Buying a new home can be daunting, especially if you’re doing it for the first time. Thanks to the large amount of money involved and the long term commitment you’re making, putting your money into property needs a lot of thought, planning and organisation.
All too often, buyers don’t prepare thoroughly enough for the property purchasing process. As a consequence, they end up making mistakes that result in costly payments or unexpected expenses. To help ensure you don’t fall into any of these expensive property pitfalls, we’re taking a look at how you can avoid these common costly mistakes.
Use a mortgage broker
Your mortgage is going to be the biggest ongoing expense you face when buying a property. Securing a good deal is essential if you’re going to repay your loan quickly and keep interest on the mortgage to a minimum.

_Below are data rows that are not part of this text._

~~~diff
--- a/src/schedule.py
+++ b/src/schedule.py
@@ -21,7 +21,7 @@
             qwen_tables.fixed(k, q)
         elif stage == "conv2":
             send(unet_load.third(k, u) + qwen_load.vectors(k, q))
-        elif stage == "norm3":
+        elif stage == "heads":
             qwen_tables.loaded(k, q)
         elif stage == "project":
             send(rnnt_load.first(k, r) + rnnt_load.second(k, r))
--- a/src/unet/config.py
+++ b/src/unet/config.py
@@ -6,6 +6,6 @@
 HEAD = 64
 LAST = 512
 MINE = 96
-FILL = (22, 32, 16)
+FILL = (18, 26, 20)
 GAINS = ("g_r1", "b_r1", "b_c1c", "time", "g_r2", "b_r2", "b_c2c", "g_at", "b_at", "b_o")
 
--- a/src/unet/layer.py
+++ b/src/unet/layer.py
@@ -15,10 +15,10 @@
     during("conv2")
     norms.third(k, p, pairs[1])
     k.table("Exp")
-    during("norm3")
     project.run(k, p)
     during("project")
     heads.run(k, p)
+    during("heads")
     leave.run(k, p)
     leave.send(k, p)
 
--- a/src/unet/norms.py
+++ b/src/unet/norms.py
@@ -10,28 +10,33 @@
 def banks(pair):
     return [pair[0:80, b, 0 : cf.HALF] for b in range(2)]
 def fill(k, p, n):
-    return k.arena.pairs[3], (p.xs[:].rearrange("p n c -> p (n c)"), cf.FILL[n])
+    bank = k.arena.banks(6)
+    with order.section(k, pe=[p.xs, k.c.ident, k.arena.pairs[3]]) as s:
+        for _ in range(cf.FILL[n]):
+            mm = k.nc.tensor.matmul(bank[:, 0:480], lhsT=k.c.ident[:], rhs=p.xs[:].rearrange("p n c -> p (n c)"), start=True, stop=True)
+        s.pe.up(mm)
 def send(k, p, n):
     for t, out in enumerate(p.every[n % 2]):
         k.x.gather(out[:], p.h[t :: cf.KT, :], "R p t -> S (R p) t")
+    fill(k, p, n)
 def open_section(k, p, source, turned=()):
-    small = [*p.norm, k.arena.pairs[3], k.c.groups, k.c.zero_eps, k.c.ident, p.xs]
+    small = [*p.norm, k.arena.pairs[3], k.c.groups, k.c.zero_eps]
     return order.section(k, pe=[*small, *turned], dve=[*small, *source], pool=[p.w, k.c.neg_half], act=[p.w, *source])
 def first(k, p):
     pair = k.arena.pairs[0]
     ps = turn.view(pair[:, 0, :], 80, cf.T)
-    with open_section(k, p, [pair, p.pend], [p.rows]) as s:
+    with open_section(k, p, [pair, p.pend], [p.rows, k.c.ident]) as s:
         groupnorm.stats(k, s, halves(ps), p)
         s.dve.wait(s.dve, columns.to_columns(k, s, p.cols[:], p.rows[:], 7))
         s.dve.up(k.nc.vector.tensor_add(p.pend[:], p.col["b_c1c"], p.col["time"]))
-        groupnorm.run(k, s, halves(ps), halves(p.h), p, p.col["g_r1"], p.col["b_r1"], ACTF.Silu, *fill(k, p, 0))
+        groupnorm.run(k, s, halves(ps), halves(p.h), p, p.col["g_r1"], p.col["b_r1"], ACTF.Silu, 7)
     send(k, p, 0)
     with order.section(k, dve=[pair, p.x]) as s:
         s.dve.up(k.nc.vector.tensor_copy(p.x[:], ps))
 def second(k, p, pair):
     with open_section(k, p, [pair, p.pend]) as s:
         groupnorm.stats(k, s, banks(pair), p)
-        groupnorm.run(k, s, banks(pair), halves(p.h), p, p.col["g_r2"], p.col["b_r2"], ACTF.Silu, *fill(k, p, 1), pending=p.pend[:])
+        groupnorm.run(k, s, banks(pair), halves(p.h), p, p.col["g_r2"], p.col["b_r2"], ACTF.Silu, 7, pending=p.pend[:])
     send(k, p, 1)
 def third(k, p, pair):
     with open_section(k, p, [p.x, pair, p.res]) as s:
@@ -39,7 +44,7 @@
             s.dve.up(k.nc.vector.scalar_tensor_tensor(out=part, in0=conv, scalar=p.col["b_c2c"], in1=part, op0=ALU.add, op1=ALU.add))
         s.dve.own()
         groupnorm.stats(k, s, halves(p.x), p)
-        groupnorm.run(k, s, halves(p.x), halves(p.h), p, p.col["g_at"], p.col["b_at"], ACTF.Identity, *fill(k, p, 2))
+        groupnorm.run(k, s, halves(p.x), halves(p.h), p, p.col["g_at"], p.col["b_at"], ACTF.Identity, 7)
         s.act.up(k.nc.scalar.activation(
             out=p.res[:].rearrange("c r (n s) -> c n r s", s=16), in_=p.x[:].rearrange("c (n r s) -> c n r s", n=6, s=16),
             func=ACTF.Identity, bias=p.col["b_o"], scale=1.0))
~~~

According to recent research from Comparethemarket, 24% of first time buyers went straight to their bank instead of shopping around for a better value mortgage. Instead of taking the first loan that’s offered to you, get in touch with a qualified broker and find out what else is out there. There can be significant variations between mortgage rates, even between the main mortgage providers. An experienced broker will help you to find the best possible deal on your loan. Why not contact our Financial Services in-house expert: Ross Walker CeMAP - firstname.lastname@example.org Tel: 01603 627777 - for independent financial advice.
Around 15% of first time buyers wish they’d haggled more when agreeing their purchase price. Saving just a few thousand pounds can help to free up your renovation budget and take months off of your mortgage term. Although the seller may not necessarily agree to the lower price you suggest, you won’t know unless you try, so why not put in a cheeky offer and see what happens?
Don’t use up your deposit
Another common mistake that first time buyers make is using up their entire deposit when making their purchase. Although you’ll need to put the majority of your deposit down when paying for your property, keeping some money back will help you to cover the cost of legal fees, surveys and renovations.
Talk to your mortgage advisor to find out exactly how much of your deposit needs to be spent in order to secure your home loan. If you can keep a little of this money back, it will help to ease your financial situation and take the pressure off of your bank balance.
When buying a new property, it’s essential that you do your homework. The more you learn about the various mortgages that are available, the cost of buying property and the renovations your new home will need, the more financially prepared you’ll be for your big move.